BEGIN INPUT FOR THIS TASK

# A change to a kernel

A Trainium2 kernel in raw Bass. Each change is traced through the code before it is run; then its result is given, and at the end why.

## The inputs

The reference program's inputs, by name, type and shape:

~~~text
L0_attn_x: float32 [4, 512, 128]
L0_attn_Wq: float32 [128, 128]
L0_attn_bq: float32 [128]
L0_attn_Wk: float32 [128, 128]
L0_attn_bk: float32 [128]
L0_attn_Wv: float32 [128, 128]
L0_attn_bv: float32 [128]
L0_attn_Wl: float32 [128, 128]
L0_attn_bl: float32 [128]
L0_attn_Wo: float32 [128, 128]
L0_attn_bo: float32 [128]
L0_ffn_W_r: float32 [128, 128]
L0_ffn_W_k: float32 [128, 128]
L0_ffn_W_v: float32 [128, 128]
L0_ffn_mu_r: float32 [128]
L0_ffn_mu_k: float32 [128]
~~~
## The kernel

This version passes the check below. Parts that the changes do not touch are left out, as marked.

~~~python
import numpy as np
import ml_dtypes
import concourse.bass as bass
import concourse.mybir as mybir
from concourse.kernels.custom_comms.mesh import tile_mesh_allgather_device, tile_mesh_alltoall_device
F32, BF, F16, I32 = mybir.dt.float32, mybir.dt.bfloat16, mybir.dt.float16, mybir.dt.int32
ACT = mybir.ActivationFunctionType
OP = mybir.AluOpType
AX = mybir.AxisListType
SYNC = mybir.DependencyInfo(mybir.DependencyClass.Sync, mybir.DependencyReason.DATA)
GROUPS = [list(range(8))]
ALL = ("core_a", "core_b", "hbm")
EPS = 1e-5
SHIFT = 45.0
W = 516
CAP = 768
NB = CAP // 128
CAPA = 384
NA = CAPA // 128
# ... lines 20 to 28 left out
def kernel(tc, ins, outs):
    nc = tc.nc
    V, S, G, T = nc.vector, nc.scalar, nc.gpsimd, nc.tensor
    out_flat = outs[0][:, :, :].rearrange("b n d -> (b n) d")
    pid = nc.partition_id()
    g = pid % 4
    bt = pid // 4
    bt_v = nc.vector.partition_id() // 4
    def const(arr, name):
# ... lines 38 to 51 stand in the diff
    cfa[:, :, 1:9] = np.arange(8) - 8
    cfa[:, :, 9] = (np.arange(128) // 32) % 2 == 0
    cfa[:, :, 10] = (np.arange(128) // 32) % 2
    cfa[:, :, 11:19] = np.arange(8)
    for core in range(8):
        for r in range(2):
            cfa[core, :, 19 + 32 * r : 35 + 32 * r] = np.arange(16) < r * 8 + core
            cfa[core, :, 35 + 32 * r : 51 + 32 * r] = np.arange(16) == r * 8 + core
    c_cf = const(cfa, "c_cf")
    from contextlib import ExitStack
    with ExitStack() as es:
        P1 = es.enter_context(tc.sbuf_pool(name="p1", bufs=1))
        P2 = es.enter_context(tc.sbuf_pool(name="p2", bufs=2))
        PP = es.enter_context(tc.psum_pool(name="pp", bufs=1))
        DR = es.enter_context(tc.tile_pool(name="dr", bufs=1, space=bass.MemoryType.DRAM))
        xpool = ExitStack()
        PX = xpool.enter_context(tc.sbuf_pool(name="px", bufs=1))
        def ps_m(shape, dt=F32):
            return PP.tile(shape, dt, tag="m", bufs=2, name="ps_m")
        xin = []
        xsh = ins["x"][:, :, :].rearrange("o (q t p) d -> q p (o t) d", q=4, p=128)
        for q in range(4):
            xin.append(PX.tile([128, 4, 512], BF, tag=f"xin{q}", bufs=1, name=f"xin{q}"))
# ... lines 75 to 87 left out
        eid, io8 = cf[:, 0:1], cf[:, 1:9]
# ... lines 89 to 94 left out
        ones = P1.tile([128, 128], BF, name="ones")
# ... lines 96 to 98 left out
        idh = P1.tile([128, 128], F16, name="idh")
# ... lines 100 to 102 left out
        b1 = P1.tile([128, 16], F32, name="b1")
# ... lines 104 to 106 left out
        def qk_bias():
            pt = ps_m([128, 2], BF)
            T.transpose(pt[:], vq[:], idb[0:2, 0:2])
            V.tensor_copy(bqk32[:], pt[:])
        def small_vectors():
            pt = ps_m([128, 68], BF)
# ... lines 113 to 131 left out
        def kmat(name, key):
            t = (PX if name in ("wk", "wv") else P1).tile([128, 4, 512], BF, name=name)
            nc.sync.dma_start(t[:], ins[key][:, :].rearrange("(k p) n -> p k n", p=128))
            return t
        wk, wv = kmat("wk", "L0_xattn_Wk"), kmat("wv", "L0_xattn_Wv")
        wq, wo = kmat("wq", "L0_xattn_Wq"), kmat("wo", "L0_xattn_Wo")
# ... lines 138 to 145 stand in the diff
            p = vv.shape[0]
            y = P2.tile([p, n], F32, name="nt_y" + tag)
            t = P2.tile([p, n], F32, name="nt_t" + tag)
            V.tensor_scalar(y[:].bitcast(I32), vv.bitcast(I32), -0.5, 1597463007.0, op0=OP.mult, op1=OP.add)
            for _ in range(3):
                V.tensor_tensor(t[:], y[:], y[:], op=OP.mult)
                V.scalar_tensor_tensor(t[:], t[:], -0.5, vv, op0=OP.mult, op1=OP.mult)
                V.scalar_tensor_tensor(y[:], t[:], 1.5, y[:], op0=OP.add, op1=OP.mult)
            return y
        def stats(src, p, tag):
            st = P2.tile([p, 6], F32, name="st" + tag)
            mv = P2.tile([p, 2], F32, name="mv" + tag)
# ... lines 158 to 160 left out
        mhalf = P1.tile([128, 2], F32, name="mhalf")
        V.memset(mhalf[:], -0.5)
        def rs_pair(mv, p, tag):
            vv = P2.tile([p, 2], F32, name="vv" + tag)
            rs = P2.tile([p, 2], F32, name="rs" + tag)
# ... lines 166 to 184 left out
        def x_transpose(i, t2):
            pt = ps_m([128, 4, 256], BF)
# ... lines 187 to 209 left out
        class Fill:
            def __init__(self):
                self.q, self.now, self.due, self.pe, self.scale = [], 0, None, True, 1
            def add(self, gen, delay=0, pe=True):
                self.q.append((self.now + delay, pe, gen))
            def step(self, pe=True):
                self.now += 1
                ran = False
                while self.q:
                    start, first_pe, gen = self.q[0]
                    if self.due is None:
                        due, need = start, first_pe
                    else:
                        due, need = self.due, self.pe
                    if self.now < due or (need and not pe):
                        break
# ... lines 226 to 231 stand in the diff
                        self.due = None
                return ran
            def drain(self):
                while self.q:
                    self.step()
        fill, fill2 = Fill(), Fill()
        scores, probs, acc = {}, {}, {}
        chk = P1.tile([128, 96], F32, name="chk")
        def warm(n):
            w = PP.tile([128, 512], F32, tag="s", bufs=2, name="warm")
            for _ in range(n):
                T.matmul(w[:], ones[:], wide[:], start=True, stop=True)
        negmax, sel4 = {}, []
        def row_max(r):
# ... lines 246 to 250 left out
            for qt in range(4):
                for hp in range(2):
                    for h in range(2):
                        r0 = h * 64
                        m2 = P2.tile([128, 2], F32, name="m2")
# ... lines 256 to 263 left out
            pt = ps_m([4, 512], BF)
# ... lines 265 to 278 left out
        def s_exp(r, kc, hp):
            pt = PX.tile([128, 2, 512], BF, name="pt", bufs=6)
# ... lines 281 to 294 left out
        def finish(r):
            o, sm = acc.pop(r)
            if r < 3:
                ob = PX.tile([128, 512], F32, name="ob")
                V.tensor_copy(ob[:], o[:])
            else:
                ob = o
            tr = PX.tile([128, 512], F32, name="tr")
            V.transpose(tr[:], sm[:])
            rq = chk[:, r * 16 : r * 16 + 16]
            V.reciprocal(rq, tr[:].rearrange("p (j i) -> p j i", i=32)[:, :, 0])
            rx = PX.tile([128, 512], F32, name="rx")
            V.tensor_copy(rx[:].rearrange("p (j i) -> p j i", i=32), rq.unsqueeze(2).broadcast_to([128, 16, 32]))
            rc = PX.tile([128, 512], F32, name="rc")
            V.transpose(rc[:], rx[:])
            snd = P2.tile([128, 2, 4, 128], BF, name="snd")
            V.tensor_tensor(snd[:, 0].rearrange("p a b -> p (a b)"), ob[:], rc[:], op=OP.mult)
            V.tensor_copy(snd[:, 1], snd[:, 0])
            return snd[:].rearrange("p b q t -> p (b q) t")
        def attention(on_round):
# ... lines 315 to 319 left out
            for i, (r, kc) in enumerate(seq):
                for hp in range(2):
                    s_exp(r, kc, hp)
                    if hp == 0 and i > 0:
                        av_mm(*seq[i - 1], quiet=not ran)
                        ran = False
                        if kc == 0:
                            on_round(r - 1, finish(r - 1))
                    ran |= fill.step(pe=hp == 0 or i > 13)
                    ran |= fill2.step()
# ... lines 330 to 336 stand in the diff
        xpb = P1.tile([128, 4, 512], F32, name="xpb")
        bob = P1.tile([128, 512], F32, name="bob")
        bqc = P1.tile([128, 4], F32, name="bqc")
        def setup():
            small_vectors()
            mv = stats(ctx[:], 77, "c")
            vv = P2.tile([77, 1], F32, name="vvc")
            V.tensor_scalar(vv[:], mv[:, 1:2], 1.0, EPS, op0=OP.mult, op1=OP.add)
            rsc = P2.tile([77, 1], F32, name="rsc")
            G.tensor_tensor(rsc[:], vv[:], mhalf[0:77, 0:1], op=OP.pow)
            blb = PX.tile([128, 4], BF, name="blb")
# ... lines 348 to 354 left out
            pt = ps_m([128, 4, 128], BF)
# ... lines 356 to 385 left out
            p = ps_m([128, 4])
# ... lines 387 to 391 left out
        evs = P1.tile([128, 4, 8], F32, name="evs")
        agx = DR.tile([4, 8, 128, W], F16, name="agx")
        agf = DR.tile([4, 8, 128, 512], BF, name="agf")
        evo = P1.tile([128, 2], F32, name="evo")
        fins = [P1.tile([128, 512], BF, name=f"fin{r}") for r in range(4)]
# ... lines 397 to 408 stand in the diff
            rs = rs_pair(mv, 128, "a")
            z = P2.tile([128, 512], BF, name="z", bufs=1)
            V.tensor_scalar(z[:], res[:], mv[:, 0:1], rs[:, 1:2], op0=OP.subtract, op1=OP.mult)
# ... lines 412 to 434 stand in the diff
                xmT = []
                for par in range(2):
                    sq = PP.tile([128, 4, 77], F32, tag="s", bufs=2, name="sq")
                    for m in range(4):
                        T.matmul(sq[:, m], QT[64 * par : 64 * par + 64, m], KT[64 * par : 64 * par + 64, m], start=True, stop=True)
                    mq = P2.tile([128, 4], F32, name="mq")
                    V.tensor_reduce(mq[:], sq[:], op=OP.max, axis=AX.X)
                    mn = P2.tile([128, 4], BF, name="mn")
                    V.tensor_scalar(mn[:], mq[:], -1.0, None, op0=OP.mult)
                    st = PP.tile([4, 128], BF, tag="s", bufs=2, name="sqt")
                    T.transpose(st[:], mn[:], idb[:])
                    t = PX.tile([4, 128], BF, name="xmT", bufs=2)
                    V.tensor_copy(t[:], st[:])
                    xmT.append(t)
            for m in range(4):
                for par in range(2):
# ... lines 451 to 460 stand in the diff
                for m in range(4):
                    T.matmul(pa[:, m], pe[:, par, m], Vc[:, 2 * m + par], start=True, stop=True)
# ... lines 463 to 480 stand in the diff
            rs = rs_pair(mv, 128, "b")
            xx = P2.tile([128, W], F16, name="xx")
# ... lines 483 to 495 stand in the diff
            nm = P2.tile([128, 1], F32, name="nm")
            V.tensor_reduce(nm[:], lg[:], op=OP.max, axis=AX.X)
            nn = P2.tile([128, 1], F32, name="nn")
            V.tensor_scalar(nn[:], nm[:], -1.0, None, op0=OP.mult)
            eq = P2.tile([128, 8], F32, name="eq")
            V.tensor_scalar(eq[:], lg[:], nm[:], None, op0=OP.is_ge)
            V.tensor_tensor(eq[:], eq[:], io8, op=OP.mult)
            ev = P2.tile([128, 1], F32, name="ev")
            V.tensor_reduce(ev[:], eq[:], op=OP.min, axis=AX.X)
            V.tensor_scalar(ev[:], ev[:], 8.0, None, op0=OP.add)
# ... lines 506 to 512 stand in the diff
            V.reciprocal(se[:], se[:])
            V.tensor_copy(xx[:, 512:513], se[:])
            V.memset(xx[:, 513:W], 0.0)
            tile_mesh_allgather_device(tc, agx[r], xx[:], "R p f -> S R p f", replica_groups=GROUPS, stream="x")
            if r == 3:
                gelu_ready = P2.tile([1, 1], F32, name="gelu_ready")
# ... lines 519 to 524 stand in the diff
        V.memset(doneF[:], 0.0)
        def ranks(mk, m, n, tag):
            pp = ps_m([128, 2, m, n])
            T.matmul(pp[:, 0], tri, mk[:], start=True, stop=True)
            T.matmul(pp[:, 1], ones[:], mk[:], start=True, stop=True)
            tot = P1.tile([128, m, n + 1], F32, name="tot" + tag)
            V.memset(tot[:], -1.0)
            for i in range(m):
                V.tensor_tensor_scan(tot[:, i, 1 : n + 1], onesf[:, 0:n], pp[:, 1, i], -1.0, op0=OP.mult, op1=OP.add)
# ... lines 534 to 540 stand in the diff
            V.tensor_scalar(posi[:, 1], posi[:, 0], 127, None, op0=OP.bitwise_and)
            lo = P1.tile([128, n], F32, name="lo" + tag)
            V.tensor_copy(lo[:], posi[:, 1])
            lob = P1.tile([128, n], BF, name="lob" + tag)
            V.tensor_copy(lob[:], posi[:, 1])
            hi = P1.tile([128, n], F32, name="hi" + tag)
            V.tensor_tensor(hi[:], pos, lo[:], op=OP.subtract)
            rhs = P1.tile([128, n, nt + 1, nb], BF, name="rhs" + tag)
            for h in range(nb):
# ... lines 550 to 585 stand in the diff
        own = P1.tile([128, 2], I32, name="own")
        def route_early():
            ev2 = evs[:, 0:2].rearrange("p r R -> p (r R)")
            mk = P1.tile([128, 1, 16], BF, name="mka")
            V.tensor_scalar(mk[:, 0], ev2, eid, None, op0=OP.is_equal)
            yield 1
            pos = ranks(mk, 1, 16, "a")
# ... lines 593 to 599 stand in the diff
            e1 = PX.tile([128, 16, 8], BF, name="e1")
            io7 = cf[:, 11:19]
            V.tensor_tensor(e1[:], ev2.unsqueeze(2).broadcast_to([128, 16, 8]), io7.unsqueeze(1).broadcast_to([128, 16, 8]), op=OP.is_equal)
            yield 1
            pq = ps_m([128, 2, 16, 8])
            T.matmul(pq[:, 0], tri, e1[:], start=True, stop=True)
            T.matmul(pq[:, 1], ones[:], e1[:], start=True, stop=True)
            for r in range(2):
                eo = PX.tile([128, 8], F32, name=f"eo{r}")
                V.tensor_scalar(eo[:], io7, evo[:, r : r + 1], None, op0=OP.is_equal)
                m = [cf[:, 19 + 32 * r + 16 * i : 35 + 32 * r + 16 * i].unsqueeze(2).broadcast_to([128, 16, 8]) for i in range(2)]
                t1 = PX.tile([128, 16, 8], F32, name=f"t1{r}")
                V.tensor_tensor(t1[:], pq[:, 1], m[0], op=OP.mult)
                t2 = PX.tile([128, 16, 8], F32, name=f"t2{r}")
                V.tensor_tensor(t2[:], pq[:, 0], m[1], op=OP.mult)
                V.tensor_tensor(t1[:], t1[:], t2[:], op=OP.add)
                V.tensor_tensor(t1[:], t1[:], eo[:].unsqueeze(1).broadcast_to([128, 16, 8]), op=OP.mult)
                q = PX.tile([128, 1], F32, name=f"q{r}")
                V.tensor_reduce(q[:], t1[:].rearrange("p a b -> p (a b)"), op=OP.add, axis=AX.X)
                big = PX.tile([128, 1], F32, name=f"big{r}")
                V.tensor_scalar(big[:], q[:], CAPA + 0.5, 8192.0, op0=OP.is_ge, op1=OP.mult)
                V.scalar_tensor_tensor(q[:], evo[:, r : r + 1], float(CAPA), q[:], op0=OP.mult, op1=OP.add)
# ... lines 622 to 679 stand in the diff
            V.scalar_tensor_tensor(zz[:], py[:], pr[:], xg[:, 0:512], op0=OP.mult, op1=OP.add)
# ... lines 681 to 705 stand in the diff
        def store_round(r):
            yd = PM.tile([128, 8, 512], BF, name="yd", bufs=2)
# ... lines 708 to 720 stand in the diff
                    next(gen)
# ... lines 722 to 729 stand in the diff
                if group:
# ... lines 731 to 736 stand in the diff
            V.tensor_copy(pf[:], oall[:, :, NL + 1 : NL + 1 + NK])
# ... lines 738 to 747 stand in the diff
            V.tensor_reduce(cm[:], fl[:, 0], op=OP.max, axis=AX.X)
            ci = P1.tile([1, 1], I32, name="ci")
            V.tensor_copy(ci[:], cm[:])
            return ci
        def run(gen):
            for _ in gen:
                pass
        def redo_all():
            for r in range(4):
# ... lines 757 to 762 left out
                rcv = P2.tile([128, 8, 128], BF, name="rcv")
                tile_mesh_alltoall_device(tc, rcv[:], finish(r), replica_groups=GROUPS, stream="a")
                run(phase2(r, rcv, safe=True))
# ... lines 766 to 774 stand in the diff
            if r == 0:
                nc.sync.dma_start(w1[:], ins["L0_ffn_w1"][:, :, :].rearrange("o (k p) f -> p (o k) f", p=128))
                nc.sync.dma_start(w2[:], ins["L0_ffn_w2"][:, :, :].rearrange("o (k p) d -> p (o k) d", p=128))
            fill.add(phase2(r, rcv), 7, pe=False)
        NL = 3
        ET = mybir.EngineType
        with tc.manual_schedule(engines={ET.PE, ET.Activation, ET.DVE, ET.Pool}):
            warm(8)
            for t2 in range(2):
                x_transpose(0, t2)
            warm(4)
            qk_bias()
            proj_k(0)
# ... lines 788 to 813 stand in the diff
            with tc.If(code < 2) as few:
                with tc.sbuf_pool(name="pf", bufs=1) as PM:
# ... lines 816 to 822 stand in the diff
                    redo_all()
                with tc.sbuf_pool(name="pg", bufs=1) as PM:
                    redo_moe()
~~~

END INPUT FOR THIS TASK

WHAT THE EXERCISE ASKS:
List the lines of the records where "step" occurs.

RESPONSE BOX:
            def step(self, pe=True):
                    self.step()
                    ran |= fill.step(pe=hp == 0 or i > 13)
                    ran |= fill2.step()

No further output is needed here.